Depuis les années 1990, c’est l’approche par la découverte ou appelée de l’émergence au préscolaire qui a le haut du pavé dans le programme du ministère et nous avons 30% d’élèves qui décrochent dont la majorité d’entre eux ont des difficultés en lecture et en écriture. Il serait irresponsable de poursuivre dans cette direction.
La recherche en éducation démontre que l’approche par la découverte, c’est-à-dire de placer les élèves constamment dans des contextes signifiants, est souhaitable, mais que l’approche explicite est fondamentale dans l’apprentissage de la lecture-écriture. Il est donc nécessaire d’avoir une approche équilibrée qui intègre tant la découverte et que l’explicite.
C’est ce que propose le matériel de La forêt de l’alphabet, d’introduire l’explicite dans nos pratiques. Je ne peux que féliciter les enseignantes et les enseignants qui ont à cœur la réussite de leurs élèves.
Madame Jasmin, je continue de penser que la description que vous faites de la Forêt ne correspond pas à ce que j’ai observé en salle de classe. Je vous invite encore une fois à écouter le reportage réalisé par la radio de la SRC. Les témoignages sont édifiants. Concernant vos observations ds le cadre de vos fonctions de superviseure de stages quant aux difficultés de gestion des coins ou des comportements de certains élèves, vous auriez pu les faire également ds les classes où la Forêt n’est pas utilisée, vous en conviendrez. Finalement, sur les coûts, j’espère que vous ne nous reprochez pas d’avoir fourni à nos enseignantes des conditions optimales de formation. Nous aurions pu faire le choix d’organiser ces formations sans libération, lors de journées pédagogiques en juin et août. Actuellement les coûts de formation pour nos nouvelles enseignantes se font à coût nul puisque ce sont maintenant nos conseillères qui les forment. Et qui poursuivent l’accompagnement.

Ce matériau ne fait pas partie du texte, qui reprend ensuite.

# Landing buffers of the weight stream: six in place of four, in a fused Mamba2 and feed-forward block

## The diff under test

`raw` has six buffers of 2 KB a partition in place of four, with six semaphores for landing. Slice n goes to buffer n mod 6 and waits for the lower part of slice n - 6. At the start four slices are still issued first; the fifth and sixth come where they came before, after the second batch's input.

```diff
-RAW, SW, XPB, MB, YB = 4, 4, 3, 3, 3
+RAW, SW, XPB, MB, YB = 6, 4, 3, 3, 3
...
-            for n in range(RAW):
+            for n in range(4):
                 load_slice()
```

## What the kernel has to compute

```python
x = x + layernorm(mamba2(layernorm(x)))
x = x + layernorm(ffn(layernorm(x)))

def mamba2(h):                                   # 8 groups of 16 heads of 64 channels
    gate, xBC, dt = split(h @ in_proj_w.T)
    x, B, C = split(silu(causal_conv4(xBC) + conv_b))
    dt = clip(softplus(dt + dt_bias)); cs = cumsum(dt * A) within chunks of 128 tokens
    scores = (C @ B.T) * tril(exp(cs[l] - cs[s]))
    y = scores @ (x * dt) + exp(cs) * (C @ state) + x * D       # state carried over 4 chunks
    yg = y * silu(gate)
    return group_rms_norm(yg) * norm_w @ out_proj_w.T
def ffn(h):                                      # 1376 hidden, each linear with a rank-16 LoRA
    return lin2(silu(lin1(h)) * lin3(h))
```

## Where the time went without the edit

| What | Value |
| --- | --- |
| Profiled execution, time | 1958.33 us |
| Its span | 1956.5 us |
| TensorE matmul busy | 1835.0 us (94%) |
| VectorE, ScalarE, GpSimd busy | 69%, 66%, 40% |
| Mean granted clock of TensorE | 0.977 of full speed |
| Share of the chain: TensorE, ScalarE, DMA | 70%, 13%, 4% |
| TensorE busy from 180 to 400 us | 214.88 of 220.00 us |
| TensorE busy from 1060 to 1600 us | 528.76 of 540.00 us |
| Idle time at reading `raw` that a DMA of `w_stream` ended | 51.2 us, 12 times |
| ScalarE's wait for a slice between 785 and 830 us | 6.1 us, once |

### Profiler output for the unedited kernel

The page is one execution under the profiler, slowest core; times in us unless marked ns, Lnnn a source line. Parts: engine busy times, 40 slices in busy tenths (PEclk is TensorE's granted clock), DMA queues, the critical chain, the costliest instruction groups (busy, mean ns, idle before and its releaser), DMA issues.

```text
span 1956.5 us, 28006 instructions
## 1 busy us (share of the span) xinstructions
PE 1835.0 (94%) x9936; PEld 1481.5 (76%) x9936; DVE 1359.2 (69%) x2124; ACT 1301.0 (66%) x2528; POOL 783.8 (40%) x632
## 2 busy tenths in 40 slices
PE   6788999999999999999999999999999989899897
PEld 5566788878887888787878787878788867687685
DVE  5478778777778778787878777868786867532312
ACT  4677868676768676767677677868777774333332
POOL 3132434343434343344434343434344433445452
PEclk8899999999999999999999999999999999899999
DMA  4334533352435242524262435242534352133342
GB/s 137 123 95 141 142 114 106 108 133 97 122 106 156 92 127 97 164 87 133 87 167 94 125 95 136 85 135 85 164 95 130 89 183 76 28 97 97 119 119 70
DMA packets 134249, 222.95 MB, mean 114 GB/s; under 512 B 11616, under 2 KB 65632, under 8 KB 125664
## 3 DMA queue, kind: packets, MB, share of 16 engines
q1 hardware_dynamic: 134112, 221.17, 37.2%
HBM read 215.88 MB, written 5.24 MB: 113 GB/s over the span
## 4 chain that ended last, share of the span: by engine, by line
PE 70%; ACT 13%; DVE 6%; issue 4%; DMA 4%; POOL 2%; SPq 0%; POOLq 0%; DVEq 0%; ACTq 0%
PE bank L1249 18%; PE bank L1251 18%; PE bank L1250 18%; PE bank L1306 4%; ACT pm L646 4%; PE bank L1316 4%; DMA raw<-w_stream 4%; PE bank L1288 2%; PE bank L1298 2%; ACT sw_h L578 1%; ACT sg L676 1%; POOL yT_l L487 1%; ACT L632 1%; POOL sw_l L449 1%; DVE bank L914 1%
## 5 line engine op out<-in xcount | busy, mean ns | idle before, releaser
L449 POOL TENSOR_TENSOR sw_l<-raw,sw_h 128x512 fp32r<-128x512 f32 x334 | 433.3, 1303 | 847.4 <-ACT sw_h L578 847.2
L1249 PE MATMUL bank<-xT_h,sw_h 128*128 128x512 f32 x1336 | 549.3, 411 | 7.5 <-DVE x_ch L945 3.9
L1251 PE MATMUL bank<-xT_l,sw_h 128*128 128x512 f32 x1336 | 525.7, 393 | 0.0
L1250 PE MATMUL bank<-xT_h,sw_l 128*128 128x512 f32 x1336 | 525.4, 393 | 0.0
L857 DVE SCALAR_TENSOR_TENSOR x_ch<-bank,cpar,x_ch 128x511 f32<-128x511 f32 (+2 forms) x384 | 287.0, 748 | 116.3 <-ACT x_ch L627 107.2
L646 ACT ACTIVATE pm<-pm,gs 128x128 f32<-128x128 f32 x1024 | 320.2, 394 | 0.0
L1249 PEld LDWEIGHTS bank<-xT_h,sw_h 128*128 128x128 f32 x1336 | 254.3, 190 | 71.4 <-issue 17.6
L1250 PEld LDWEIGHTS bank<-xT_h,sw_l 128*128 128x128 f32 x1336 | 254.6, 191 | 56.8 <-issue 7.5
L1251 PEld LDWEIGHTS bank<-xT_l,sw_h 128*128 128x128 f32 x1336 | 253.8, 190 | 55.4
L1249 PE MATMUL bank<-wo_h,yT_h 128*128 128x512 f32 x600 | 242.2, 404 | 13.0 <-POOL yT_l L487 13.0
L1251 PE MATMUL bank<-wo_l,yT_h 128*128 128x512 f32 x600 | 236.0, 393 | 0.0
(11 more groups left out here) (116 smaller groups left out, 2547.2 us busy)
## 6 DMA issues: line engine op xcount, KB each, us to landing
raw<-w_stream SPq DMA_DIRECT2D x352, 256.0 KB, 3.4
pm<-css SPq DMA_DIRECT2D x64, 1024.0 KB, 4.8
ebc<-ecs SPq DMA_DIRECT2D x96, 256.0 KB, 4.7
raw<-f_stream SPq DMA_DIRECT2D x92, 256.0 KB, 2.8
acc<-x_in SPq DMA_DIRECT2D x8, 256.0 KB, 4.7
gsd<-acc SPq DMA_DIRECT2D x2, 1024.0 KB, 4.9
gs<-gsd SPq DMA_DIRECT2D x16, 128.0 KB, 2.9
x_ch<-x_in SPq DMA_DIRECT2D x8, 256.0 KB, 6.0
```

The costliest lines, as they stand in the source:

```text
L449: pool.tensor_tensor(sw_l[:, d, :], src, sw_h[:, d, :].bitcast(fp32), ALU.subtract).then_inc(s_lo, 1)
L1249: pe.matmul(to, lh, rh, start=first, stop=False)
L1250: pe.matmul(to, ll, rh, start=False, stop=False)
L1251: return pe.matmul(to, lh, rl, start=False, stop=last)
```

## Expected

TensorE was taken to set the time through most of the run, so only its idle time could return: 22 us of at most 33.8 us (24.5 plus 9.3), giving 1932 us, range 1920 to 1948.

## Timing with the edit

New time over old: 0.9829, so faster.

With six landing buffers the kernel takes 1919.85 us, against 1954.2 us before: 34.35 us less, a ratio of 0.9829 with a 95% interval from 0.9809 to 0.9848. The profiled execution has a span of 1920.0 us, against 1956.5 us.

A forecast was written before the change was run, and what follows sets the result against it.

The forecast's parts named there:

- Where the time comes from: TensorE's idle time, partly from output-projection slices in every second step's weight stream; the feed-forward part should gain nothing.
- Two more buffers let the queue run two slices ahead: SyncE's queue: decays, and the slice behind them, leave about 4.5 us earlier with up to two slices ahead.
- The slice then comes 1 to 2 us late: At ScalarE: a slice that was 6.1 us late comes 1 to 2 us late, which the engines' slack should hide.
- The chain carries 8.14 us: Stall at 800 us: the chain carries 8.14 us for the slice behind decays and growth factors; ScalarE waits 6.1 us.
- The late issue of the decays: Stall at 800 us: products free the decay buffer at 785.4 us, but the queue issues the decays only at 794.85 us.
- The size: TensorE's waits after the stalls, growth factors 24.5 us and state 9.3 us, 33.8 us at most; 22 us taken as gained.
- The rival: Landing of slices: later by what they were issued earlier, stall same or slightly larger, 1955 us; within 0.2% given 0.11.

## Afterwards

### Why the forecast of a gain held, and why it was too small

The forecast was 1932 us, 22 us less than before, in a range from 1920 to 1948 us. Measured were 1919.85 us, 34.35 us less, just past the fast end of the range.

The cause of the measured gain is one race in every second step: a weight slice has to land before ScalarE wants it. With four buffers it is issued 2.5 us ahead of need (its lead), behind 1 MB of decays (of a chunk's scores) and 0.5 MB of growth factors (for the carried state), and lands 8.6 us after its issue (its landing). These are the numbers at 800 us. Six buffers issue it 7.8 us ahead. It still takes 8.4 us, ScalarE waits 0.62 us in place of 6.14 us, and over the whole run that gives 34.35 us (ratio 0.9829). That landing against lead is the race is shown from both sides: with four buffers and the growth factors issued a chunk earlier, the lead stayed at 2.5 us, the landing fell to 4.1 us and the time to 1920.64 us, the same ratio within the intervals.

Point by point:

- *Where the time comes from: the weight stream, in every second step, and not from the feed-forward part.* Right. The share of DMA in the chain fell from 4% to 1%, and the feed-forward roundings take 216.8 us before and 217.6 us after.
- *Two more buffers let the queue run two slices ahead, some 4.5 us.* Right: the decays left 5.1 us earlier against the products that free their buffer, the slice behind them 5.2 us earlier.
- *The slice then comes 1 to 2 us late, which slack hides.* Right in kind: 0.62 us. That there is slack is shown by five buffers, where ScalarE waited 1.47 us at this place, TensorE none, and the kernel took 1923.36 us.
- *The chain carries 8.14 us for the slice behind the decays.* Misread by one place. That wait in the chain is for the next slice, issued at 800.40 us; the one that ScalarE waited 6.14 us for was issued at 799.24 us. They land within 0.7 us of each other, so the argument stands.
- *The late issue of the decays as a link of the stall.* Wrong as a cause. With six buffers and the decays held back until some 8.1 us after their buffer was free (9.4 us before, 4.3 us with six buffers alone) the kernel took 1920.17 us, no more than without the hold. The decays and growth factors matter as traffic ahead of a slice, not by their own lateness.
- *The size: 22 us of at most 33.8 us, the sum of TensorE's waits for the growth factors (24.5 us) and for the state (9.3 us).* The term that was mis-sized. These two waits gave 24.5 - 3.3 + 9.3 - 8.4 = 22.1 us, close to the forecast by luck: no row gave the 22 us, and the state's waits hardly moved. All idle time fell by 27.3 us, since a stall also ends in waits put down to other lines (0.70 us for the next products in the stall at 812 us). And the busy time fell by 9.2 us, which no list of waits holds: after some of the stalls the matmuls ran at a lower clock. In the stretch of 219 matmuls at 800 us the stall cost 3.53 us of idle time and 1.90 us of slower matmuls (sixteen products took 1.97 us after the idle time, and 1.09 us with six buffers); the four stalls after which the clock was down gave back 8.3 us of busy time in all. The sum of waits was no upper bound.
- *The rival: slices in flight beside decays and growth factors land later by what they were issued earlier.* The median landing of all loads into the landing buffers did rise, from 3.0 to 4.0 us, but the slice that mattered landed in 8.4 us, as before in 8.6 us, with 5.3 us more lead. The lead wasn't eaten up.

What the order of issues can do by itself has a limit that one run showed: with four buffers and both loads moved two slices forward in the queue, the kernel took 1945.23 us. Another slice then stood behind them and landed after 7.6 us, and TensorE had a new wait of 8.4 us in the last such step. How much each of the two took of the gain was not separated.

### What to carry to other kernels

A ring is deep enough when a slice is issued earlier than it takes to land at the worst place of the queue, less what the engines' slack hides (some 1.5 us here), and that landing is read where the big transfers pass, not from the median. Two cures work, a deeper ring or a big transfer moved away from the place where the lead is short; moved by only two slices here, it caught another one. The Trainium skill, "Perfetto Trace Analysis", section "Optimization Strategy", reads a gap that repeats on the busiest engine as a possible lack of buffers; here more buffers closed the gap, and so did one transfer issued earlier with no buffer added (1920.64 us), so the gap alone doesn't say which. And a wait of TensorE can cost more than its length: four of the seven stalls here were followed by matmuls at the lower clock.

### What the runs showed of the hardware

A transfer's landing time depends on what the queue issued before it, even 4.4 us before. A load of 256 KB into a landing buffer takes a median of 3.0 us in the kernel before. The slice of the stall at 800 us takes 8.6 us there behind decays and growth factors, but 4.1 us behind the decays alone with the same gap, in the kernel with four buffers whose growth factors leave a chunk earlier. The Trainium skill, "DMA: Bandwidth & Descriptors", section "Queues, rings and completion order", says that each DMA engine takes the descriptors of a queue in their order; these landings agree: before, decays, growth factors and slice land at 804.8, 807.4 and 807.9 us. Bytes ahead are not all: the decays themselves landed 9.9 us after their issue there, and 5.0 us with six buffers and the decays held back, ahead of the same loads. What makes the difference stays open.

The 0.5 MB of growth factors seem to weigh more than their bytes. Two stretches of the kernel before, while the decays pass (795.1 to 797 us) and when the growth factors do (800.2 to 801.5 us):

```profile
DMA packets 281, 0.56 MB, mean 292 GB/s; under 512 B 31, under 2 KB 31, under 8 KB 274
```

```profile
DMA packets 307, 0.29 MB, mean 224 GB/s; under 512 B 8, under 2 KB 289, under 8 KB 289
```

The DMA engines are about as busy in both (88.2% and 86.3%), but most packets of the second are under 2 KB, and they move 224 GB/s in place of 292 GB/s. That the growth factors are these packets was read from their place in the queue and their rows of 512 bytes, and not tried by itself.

Vous savez, lorsque notre CS a pris ce tournant, nous savions que nous nous heurterions à une certaine orthodoxie et que nous dérangerions. Mais nous l’avons fait, et au-delà de tout cela, moins d’enfants actuellement manifestent des problèmes avec l’apprentissage de la lecture, principalement du côté des garçons et des élèves issus de milieux défavorisés. L’impulsion donnée par la Forêt se poursuit en 1ere et des 2e année avec des approches qui s’appuient sur des recherches rigoureuses et avec lesquelles vous ne seriez probablement pas à l’aise non plus puisqu’elles s’écartent elles aussi des approches de type « whole language » qui tiennent depuis trop longtemps le haut du pavé au Québec.
Oups.
On m’a fait remarquer que le coût de la formation de la méthode de la Forêt de l’alphabet tel que décrit par M. St-Pierre n’a pas inclus celui de la suppléance pour chacune des enseignantes qui doit aller suivre les 2 jours de formation. En ajoutant les coûts de suppléance, on doit bien arriver à une somme pas très loin de 1 000$ par enseignante. Ce qui n’est pas négligeable lorsqu’on peut choisir une approche qui ne coûte rien comme le CAP.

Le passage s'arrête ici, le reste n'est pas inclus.